Eventually, in May 2006, I decided to compile the photographs I had taken of the lamps in my own modest collection and arrange them on a website to use as a ready-made reference (the name 'RomQ' came from a domain I intended to migrate to at the time). The website was basic but it was gratifying to note that it was being consulted by both scholars in the academic community and people who were otherwise unfamiliar with ancient history. I then occasionally updated the resource over the next four years but due to personal circumstances it remained untouched beyond 2010.
After a hiatus of almost eight years, I have finally spent the last few weeks updating the catalogue portion. As with many other fields, eight years is a long time in the world of lychnology. Fresh research moves at a rapid pace. Old books soon become outdated in the light of new information and I have taken the liberty of writing identifications that may sometimes differ from those in established catalogues, even those of the British Museum. I therefore offer the caution that my own conclusions may also be subject to revision or correction.

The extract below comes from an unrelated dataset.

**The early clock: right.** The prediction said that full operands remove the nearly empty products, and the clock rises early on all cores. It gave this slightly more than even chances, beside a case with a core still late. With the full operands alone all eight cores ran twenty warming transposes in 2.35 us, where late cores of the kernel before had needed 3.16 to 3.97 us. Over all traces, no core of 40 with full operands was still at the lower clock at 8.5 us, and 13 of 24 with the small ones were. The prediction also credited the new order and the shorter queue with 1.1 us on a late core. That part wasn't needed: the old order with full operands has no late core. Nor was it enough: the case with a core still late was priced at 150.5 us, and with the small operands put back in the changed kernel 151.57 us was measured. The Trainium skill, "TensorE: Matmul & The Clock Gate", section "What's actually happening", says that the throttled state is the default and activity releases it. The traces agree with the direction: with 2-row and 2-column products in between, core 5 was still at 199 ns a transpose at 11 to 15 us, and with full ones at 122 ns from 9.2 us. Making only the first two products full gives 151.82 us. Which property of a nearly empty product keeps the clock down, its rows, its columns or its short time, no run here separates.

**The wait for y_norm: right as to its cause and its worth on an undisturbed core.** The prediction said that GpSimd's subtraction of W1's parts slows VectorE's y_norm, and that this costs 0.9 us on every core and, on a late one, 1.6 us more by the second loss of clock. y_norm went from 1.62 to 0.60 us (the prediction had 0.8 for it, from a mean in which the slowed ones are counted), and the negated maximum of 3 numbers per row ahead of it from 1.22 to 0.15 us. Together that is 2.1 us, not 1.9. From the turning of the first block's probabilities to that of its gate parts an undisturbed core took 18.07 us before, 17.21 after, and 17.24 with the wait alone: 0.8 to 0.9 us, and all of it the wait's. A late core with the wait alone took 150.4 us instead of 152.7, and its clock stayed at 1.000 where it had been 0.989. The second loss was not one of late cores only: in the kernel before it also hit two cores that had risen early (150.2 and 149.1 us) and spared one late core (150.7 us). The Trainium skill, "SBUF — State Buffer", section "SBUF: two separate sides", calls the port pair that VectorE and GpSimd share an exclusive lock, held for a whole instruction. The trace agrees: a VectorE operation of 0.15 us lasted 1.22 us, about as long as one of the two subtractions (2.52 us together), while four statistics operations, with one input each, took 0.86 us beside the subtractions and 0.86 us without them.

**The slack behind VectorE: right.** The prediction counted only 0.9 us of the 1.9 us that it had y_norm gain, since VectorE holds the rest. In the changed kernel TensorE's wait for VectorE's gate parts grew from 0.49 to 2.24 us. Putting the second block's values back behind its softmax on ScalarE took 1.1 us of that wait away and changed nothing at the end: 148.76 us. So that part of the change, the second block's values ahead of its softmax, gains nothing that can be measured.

The internet has likewise moved on since I created the website. A plethora of museums and other institutions have now made details and images of their collections available online. However, although that is an excellent development, some of those resources are clearly composed without specialist knowledge of ancient lamps and the fact that care needs to be taken is perhaps illustrated by texts such as this on the archaeological museum website of a very prestigious university (name withheld to avoid embarrassment):
"The lamps in this collection, dated between the second century BCE and the second century CE, represent a common type. In these examples, a central discus contains the main decoration and the filling hole, where a wick would have been inserted to create a small flame. Lamps had one or more nozzles through which oxygen flowed, allowing the wick to burn for continued illumination."I would have thought the terms "filling hole" and "nozzles" would offer a clue as to how an oil lamp actually functions. Nevertheless, the publication of collections is a very welcome step in the right direction and I am also deeply grateful to people who have shared information about those in private hands.
Above all, I am particularly indebted to those people who have published papers, articles, excavation reports and other material which give detailed information about the discovery of ancient lamps in situ. The place where an artefact is found is of course by no means necessarily the region where it was made (quantitative statistics, fabric analysis, workshop remains, wasters and moulds give a clearer indication of that) but it provides equally important information about its area of distribution, its potential relation to trade networks, its date of currency, its status and the role such objects played in the society that used them. By extension, such data can aid the interpretation of a range of similar artefacts where the context is unknown.
No ancient artefact is an island. In that regard, it is vital to appreciate that the ideal key to exploiting them as a learning tool stems from discovering not only what the context tells us about the object but, often more importantly, from discovering what the object can tell us about its context. Thus, divorced artefacts can be anathema to archaeologists and historians alike (my own policy is given here). Nevertheless, there is a huge number of such artefacts already stored in institutions or other collections and they are still an invaluable source of information.
To mangle a hackneyed metaphor yet again, lamps can indeed help to shed light on the ancient world.